Bu minik oteli kesinlikle tavsiye ederiz, pop-klasik bir tarzı var. El değiştirince yenilenmiş. Çok samimi, ev ortamında gibisiniz ve kesinlikle çok merkezi . Viyana’da Paris gibi bölgelere ayrılmış. Elbette 1-2 . bölgeler tam turistik yerlerin göbeğinde kalıyor ama burası da Konak Meydanı ( İzmir)gibi bir merkeze Karlplatz’a metro ile çok yakın.

Kahvaltısı gayet çeşitli. Ekmeğinden, waffle kadar çeşit fazla. Türk kahvaltılarının sevgilisi domates bile vardı. Kahvaltı salonunda evin salonunda gibisiniz. 3 gece için 280 Euro gibi bir ödeme yapmıştık ki. Böylesi temiz, merkezi bir yer için değer diye düşündük.
Ben daha da merkezde kalayım. Dört- beş yıldızlı olsun. 24 saat resepsiyonda biri olsun diyorsanız burada kalmayı hiç düşünmeyin. Hatta aklınızdan bile geçirmeyin derim.

Viyana’da ne yenir ?
Hintinden, Çinine, İtalyanına bu kozmopolit şehirde tabii ki yok yok. Anlayacağınız her telden var. Pek çok büfe, atıştırmalık ve geçiştirmelik yerlerde var.
Patatesler, etler, gulaşlar kendi yöresel restoranlarında tercih ediliyorlar. Kafeler yorgunluk atıp, o kadar dolanmanın arasında mola vermek için birebir. Gitmeden önce meşhur şinitzelci Figlmüller ( Wollzeile, pasaj içinde) ’e rezervasyonumuzu yaptırdık. Araştırmalarımız sonucunda 2 yeri olduğunu, özellikle pasaj içinde olan yerinin bina olarakta çok daha orjinal olduğunu söylediler. O yüzden on-line rezervasyonumuzu yaptırdık. Bekleyip içeri alınmama ihtimaliniz çok yüksek o nedenle siz de mutlaka rezervasyon yaptırın.

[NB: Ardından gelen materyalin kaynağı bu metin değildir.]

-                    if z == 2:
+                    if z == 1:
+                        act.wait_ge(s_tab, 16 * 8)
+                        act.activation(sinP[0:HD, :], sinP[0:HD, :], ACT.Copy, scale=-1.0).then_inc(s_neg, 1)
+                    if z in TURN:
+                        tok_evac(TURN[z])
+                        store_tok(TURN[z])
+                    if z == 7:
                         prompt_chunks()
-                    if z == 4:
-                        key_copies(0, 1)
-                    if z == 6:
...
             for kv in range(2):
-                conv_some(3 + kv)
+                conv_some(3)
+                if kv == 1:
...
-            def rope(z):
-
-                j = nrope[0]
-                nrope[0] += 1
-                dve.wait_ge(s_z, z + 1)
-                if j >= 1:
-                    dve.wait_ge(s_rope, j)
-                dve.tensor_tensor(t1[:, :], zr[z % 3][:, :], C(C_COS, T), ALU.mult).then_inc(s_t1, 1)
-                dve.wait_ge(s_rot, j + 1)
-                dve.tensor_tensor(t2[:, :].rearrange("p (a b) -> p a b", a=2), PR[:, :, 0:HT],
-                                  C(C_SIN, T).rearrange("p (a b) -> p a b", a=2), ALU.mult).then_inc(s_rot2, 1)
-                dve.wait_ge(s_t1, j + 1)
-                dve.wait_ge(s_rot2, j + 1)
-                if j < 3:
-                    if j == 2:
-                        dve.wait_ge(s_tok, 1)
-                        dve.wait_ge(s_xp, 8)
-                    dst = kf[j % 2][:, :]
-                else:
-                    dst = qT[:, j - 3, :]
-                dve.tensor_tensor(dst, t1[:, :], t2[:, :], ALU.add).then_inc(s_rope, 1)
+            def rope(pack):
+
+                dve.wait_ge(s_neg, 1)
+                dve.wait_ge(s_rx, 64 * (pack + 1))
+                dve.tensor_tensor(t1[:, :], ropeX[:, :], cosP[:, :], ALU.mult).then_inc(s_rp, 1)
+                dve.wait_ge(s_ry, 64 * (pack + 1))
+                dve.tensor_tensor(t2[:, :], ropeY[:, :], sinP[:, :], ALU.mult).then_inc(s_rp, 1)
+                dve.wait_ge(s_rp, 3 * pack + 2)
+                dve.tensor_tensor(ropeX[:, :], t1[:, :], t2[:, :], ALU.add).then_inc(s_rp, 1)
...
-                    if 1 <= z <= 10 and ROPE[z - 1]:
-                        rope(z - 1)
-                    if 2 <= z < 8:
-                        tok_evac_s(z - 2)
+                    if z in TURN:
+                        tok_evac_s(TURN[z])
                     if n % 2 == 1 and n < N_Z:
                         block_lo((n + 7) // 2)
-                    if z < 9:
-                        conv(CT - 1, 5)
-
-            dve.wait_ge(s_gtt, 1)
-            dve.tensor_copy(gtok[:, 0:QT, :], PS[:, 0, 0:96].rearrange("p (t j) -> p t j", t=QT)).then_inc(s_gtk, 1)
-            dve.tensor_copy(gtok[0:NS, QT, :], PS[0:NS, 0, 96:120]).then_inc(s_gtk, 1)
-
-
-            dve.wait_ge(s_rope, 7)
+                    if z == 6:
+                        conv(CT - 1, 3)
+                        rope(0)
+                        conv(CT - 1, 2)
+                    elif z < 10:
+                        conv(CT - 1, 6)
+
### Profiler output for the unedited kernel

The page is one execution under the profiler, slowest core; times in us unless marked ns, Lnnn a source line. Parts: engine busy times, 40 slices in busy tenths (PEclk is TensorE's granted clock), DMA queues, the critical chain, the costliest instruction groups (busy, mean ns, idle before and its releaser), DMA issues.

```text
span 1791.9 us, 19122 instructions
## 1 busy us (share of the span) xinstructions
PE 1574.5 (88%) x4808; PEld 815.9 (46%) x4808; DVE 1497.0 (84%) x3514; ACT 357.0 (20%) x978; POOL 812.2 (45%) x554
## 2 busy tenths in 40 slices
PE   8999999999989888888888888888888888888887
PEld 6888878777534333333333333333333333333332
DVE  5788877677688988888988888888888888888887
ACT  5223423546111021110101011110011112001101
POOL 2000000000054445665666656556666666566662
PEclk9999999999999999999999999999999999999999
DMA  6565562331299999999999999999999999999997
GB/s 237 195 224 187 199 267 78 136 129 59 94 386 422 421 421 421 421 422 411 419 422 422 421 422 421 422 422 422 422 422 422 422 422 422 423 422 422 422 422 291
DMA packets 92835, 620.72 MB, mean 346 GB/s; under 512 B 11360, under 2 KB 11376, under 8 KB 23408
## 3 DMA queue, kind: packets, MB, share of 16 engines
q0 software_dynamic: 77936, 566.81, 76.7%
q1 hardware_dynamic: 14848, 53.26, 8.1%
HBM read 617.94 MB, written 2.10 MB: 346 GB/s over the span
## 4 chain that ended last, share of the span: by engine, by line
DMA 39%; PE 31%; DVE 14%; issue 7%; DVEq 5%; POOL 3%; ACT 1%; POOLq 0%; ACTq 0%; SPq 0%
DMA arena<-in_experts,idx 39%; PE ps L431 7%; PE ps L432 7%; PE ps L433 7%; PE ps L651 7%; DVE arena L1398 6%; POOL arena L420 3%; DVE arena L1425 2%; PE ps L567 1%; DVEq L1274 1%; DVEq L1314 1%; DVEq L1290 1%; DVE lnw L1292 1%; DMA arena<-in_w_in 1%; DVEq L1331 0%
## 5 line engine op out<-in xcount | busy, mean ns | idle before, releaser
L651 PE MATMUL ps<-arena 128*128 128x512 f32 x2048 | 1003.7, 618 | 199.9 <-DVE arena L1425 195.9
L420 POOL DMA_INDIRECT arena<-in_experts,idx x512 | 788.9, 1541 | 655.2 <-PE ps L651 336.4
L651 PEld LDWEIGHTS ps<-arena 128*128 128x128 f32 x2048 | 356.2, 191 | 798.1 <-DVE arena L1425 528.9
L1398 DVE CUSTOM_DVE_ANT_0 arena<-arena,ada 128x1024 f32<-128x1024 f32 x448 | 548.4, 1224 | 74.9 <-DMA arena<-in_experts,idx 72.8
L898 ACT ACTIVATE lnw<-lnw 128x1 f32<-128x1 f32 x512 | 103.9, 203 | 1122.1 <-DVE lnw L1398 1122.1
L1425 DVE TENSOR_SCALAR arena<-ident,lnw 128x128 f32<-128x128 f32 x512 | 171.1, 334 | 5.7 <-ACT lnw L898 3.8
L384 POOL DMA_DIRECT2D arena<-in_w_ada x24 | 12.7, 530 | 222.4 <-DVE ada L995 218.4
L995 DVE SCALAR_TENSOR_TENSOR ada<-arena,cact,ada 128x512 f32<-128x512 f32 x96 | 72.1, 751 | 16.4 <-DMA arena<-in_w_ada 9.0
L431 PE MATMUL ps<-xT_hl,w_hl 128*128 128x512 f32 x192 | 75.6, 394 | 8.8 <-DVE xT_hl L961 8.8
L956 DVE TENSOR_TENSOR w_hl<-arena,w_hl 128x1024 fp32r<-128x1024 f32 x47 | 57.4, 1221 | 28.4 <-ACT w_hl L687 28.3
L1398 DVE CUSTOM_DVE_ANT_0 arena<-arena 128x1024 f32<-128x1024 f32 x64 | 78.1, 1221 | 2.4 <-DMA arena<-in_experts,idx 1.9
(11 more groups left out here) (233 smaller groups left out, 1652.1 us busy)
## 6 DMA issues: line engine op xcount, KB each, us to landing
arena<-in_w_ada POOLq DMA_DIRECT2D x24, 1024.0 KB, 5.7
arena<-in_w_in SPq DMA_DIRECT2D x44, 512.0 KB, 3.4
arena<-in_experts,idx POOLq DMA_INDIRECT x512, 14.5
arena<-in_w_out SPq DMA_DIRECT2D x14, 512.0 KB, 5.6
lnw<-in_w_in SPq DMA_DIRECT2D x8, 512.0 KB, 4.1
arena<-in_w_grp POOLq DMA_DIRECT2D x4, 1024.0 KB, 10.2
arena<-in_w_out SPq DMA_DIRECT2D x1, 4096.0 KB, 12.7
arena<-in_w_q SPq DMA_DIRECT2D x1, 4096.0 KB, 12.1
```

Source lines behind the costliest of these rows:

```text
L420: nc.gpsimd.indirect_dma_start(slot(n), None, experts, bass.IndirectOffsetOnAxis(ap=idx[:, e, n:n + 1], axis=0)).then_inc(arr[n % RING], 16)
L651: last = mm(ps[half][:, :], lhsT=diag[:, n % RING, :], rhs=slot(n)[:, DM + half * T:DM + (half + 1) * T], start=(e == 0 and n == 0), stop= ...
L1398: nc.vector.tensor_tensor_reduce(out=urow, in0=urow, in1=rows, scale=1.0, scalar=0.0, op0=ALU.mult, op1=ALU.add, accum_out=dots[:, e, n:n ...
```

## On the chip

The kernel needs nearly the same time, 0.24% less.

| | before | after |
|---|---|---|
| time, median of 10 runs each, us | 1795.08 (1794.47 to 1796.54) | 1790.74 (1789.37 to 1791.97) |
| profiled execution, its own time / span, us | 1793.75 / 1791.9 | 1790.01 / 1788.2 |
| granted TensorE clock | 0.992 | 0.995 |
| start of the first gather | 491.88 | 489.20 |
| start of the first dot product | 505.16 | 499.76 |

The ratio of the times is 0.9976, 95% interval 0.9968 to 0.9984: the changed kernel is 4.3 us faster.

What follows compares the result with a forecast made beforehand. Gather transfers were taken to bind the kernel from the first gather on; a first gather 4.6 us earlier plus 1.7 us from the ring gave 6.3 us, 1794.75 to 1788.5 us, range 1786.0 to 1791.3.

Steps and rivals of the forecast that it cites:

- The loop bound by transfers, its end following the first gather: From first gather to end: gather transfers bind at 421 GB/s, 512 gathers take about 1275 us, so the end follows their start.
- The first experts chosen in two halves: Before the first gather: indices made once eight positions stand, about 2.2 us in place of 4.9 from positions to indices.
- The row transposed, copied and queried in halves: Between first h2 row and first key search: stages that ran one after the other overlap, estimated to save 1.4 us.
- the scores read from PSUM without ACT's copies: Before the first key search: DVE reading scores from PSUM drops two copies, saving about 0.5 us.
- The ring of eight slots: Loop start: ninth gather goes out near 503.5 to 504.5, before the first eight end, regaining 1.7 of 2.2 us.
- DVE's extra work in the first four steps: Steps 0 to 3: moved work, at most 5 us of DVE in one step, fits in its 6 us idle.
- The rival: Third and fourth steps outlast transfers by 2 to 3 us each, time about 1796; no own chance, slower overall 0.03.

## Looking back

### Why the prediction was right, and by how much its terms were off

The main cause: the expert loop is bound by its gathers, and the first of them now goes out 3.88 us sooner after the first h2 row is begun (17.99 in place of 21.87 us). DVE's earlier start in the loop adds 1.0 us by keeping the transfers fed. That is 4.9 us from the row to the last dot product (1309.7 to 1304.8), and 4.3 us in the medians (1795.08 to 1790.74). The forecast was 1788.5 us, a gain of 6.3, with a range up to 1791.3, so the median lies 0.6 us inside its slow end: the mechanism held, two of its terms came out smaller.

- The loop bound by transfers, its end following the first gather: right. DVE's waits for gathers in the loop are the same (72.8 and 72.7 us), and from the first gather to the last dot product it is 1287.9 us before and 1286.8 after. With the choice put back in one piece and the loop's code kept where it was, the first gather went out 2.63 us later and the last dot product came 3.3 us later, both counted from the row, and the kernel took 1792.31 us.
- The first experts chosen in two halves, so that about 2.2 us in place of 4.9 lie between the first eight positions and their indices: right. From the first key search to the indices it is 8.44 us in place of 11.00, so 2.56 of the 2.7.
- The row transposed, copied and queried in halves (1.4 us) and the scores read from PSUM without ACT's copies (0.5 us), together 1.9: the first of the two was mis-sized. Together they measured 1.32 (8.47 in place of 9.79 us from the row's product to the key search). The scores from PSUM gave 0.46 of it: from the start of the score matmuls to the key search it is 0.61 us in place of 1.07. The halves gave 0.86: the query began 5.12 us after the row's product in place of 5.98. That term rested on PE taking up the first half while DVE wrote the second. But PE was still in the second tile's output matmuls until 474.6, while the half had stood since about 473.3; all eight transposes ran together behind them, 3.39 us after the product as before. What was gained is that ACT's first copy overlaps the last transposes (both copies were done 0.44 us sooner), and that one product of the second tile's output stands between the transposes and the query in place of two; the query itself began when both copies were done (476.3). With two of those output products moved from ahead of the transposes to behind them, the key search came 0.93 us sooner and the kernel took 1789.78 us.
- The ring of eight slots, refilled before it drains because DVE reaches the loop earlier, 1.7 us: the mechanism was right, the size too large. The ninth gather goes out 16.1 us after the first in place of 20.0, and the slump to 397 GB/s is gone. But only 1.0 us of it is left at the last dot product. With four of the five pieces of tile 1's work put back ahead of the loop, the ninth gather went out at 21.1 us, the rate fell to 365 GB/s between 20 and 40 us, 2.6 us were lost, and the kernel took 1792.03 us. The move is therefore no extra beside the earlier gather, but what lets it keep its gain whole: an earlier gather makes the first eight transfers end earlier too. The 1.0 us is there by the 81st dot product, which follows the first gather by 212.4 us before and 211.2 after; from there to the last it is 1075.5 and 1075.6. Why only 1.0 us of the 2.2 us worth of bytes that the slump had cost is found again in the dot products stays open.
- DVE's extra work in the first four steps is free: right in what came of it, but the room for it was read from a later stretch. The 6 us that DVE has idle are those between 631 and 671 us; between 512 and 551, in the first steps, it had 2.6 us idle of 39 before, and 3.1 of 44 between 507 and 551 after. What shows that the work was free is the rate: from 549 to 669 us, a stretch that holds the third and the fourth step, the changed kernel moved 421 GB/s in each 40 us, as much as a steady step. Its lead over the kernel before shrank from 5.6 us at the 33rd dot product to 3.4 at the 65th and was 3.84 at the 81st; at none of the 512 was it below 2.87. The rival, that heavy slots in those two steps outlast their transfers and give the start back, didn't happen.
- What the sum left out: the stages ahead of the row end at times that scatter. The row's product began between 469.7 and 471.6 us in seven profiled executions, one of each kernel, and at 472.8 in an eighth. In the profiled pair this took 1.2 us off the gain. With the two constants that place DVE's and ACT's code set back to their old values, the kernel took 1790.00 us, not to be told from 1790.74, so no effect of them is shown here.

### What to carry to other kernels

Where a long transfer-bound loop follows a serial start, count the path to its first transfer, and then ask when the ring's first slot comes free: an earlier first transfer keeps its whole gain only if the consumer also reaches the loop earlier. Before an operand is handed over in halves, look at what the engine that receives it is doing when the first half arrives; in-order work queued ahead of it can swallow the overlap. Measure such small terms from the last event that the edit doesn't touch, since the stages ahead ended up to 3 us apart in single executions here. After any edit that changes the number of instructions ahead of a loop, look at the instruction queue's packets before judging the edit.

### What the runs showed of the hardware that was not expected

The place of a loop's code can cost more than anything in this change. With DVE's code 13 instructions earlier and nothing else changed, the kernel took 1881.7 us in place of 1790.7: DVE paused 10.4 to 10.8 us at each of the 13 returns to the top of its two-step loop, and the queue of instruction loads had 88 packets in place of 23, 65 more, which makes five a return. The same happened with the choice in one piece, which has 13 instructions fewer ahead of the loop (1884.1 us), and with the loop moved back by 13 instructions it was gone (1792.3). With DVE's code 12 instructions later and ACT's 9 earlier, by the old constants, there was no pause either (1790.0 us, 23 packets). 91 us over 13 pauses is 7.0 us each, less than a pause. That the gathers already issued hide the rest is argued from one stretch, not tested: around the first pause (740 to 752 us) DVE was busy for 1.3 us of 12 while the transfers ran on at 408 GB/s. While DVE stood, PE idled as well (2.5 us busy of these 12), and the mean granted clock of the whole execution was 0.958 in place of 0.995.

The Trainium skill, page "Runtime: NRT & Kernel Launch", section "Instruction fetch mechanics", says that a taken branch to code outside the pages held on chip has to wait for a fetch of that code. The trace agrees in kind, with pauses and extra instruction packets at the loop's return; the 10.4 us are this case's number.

1905 yılında kurulmuş turistik restoranın patates salatası harika. Mekan gerçekten eski, tuvaleti dışarıda. Kendi şarapları da güzeldi. Bu arada vergiler, algılar derken Türkiye’de bize şarap olayında çok ama çok bindirmece var. Gerçekten iyi kaliteli ama güzel şaraplar mevcut. Rezervasyon ile birlikte bir 15 dk gecikme opsiyonu var. O yüzden geç kalmayın, masanız kapıda bekleyenlere gidiverir alim Allah.
Gitmeden önce araştırmalar ile oklar meşhur Sacher Torte’ye çevrildi. Onunda yerini ilk gün oryantasyon gezimiz sırasında keşif etmiştik. Meşhur Hotel Sacher otelin altında. Ya gerçekten kimse kırılıp üzülmesin ama ben sevemedim bu meşhur keki. Daha önce Türkiye’ye hediye getirilenden tatmıştım. Ben daha ıslak kekler hastasıyım o yüzden pek yiyesim gelemedi, kuru geldi. Hatta Aybars ile yarım yarım paylaştık. Ama kahveler harika. Ben çay sever olarak tercihimi çaydan yana yaptım. Burada da 3 bina yan yana o nedenle kuyrukta birinin önünde beklemeyin. Şansınızı diğerlerinden yana deneyin. İçerisi çok klasik elbette o atmosfer hoşunuza gidecektir. Elbette bol bol kahve için.

Meşhur Demel elbette iğne atılsa yere düşmeyecek şekilde kalabalıktı. Az zamanımız olduğu için paket yaptırdık. Evet oraya oturup, krallar- kraliçeler gibi yemek lazımdı ama yapamadık işte. Bu arada ne yedik . Tabii ki meşhur elmalı pay ( Burada güzel bir tarif var) . ( apfel strudel) Ama bir itiraf daha onu da beğenmedik. Almanya’da çok daha iyisini yemiştim. Bu arada Demel’in sahibi bir Türk. Attila Doğudan. İnanmazsanı buyrun okuyun. Aynı pastaları İstanbul’da bulabileceğimizi bilerek adımımız atıyoruz aslında. ( Aynı ı zamanda THy’ye hizmet veren Do & Co’ların sahibi ). Bir Demel macerası burada bitiyor. Aslında vaktimiz olsaydı daha başka yerleri de mutlaka denerdik. Ne gibi Kafe Mozart gibi. Belki siz denemek istersiniz.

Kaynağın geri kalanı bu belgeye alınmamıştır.